Exercise inputs:
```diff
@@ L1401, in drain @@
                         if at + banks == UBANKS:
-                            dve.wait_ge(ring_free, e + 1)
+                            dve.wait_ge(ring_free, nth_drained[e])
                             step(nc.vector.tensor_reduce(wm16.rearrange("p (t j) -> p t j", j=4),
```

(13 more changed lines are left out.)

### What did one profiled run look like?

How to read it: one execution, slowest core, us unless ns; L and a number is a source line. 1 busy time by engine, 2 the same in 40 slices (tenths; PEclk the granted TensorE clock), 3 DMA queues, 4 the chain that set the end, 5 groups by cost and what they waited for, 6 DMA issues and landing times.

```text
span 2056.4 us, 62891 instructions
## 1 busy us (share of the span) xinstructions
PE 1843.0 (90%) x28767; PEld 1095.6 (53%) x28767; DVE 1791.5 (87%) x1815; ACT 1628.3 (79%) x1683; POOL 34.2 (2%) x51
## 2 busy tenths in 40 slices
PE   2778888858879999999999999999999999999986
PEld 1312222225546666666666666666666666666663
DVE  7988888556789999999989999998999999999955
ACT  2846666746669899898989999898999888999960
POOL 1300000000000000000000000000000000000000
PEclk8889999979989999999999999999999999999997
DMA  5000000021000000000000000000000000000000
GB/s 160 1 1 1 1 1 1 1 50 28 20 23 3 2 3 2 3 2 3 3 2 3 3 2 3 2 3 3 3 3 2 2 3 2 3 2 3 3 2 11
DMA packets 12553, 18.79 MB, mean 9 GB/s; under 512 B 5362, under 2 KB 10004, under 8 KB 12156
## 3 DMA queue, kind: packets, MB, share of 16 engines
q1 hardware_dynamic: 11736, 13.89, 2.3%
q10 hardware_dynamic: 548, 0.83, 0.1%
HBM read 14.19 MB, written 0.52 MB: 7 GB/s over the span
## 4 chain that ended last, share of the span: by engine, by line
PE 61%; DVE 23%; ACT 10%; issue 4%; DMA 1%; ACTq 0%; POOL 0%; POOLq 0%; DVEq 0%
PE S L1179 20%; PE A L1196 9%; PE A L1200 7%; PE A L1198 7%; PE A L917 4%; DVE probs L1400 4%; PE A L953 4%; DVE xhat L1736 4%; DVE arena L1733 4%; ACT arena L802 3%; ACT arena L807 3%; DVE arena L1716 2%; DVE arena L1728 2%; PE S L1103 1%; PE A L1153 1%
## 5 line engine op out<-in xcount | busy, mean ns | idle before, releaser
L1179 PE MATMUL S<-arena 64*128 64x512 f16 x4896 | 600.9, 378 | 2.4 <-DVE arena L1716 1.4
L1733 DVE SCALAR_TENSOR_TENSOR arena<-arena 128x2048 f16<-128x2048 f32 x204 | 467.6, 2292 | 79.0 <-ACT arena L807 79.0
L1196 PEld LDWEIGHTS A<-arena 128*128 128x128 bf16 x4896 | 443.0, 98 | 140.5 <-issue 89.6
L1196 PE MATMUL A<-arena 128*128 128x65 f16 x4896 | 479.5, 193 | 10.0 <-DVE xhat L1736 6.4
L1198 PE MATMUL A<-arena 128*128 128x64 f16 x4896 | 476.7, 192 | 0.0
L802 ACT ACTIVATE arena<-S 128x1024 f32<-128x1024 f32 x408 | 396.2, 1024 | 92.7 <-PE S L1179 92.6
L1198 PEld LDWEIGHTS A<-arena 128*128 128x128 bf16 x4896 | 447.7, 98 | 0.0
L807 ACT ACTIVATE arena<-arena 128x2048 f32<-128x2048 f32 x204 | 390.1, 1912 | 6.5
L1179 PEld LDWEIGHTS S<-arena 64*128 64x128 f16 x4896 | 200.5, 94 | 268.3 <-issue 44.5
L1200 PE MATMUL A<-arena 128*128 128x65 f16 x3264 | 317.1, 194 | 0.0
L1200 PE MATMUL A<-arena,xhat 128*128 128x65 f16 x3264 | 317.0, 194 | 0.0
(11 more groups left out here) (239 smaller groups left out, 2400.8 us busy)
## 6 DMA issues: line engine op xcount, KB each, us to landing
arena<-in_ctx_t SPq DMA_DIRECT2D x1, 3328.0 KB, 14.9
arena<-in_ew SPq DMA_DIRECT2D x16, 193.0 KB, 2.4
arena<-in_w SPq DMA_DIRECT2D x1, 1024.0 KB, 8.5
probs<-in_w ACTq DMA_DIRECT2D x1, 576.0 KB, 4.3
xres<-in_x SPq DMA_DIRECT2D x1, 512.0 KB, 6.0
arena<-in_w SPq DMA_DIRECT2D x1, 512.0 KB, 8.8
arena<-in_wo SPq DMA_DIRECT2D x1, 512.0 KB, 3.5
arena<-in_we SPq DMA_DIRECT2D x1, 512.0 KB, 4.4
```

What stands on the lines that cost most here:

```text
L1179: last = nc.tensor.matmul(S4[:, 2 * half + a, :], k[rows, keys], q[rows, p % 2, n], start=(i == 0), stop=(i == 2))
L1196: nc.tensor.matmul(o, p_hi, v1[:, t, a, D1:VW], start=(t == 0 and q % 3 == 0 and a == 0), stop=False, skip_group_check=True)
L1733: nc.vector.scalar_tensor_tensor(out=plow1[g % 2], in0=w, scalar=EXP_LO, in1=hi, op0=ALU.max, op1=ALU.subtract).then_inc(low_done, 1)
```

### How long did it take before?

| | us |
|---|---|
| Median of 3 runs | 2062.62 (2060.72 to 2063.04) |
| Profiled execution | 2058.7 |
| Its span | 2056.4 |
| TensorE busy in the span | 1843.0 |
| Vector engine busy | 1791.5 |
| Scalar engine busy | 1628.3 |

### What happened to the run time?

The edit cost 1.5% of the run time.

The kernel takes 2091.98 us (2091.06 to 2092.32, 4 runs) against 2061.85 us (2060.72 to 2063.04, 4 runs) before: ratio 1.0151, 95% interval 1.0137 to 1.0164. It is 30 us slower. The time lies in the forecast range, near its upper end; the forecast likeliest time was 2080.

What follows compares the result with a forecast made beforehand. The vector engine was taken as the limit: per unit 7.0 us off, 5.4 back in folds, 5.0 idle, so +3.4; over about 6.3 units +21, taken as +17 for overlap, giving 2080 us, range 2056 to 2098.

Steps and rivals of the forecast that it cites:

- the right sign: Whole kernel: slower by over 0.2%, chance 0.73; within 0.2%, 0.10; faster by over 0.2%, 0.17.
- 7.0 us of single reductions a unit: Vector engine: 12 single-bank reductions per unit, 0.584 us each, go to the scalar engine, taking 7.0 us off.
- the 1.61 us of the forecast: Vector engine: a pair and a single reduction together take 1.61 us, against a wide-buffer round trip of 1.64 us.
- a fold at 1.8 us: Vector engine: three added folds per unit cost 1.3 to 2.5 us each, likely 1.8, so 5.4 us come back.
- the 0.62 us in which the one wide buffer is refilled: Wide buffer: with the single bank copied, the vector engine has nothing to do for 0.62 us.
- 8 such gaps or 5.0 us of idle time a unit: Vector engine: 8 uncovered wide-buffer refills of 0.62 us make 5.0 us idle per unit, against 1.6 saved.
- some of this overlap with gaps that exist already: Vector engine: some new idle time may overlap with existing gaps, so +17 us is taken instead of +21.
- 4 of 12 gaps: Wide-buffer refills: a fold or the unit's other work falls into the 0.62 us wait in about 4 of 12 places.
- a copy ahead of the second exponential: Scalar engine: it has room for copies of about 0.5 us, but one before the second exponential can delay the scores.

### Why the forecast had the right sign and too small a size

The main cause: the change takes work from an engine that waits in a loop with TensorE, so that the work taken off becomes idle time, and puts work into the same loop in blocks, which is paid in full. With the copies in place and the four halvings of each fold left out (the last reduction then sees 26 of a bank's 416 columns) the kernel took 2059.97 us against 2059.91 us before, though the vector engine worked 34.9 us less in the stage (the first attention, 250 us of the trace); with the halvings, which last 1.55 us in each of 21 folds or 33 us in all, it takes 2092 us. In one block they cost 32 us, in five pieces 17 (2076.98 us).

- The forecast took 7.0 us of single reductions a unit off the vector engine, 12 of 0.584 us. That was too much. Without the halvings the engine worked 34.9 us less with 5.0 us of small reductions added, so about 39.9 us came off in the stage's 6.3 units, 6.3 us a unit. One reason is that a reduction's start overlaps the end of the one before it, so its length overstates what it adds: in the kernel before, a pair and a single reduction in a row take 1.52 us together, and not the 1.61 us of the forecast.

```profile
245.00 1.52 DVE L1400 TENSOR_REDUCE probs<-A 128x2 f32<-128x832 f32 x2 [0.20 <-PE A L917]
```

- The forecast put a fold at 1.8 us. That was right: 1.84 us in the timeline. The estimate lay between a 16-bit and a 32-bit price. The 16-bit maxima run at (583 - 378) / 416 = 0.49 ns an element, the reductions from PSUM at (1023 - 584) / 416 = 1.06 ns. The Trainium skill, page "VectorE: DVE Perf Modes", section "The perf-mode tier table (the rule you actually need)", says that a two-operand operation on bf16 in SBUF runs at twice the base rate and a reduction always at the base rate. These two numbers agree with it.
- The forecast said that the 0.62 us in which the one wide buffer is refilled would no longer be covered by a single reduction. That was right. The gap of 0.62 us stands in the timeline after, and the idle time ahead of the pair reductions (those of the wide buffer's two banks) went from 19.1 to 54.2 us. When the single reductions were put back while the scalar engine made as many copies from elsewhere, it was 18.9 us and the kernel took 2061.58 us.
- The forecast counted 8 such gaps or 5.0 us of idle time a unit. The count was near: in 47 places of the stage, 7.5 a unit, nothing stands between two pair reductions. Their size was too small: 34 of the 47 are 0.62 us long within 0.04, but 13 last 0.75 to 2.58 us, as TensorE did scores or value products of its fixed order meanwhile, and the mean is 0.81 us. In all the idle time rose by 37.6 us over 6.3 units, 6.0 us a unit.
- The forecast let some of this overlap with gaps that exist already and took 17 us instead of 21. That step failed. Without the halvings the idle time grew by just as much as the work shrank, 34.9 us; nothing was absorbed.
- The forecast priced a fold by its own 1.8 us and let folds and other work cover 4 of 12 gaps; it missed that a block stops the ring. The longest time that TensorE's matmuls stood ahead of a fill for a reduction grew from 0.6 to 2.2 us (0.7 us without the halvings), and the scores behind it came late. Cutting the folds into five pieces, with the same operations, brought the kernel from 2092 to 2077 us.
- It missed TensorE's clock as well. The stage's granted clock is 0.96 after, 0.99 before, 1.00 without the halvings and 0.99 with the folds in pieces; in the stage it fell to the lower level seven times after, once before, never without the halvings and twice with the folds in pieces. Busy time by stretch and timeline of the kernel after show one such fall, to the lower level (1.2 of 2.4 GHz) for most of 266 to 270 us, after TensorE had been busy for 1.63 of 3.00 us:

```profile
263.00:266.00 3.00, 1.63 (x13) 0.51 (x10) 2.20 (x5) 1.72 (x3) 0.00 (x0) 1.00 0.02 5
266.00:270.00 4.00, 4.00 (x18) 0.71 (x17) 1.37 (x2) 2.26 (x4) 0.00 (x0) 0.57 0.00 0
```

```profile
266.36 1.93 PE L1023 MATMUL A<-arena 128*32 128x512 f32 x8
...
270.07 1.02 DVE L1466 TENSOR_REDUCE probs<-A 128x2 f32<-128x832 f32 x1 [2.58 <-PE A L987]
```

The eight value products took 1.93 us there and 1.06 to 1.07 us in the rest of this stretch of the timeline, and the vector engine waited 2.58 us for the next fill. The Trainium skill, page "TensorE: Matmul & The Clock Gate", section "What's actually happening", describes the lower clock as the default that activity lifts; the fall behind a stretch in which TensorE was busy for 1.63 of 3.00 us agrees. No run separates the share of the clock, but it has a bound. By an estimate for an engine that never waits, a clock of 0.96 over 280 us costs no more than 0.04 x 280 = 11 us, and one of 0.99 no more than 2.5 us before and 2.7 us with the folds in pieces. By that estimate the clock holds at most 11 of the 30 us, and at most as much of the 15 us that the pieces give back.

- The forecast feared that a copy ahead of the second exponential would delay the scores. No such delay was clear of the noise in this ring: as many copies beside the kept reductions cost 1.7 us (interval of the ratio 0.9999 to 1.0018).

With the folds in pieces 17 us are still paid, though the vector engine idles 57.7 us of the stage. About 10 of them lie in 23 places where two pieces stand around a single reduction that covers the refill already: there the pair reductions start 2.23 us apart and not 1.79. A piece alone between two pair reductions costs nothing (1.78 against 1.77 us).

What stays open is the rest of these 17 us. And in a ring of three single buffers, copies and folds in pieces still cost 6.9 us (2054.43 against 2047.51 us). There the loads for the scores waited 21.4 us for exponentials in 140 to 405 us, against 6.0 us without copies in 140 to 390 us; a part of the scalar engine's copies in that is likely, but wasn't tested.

--

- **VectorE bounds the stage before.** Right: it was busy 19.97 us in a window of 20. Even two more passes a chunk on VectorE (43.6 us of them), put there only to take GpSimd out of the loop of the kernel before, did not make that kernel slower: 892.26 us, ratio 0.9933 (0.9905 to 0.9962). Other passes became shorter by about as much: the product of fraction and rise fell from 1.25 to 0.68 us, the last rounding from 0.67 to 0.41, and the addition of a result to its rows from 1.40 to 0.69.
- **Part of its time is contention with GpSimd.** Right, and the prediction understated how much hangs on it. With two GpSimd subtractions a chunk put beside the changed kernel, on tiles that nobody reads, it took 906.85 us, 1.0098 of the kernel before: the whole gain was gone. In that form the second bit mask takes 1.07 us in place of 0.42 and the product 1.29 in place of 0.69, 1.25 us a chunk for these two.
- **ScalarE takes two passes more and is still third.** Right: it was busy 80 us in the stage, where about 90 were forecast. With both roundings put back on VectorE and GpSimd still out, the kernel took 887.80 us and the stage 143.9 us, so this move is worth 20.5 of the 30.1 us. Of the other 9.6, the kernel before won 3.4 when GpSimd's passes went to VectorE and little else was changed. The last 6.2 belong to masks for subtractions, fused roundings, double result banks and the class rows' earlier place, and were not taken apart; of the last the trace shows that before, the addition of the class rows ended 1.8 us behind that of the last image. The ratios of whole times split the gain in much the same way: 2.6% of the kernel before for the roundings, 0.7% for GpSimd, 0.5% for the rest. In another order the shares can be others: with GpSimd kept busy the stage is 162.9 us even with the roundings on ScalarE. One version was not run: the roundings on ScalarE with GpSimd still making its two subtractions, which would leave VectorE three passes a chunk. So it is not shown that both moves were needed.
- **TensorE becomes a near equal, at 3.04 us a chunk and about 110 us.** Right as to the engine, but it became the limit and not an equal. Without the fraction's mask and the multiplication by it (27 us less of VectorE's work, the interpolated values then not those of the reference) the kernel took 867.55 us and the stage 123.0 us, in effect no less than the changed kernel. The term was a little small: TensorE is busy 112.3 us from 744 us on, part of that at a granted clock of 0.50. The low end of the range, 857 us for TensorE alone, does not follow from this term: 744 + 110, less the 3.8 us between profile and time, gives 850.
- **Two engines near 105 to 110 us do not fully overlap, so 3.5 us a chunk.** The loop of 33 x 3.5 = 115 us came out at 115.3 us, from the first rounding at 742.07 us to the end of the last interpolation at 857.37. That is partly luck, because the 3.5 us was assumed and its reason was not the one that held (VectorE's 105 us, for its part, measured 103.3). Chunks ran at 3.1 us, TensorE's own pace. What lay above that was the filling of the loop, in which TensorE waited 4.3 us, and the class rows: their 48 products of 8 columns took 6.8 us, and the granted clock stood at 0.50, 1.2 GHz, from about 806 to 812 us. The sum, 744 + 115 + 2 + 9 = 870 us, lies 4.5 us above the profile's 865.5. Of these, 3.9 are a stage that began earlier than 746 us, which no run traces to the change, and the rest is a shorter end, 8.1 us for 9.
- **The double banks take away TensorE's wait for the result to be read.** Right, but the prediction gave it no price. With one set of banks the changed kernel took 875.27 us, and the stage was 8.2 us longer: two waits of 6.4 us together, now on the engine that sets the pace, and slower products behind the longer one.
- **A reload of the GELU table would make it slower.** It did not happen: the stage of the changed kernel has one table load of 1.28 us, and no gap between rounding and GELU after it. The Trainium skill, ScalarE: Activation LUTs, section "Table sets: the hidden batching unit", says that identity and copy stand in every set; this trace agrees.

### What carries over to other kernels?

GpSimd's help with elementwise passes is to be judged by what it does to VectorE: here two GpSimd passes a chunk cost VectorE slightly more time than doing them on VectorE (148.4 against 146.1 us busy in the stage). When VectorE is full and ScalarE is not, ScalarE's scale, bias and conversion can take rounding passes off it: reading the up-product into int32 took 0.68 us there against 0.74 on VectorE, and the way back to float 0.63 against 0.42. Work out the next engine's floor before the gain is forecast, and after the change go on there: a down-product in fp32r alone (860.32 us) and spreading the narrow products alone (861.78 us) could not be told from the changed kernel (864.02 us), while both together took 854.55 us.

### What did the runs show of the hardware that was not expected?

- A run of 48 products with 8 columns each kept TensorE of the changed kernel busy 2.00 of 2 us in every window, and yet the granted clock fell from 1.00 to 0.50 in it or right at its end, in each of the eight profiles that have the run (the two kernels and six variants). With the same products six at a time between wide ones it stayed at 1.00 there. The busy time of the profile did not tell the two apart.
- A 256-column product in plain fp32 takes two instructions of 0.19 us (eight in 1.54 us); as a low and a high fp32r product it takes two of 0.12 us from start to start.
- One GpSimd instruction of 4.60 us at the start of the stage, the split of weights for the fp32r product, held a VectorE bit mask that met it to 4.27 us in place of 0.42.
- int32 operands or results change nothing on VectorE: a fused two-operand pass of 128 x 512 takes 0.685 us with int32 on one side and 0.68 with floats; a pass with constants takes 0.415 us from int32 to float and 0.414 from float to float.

Task description: Within the material above, transcribe exactly the lines that run from the line holding "- some of this" through the line holding "### Why the".

Solution for this exercise:
- some of this overlap with gaps that exist already: Vector engine: some new idle time may overlap with existing gaps, so +17 us is taken instead of +21.
- 4 of 12 gaps: Wide-buffer refills: a fold or the unit's other work falls into the 0.62 us wait in about 4 of 12 places.
- a copy ahead of the second exponential: Scalar engine: it has room for copies of about 0.5 us, but one before the second exponential can delay the scores.

### Why the forecast had the right sign and too small a size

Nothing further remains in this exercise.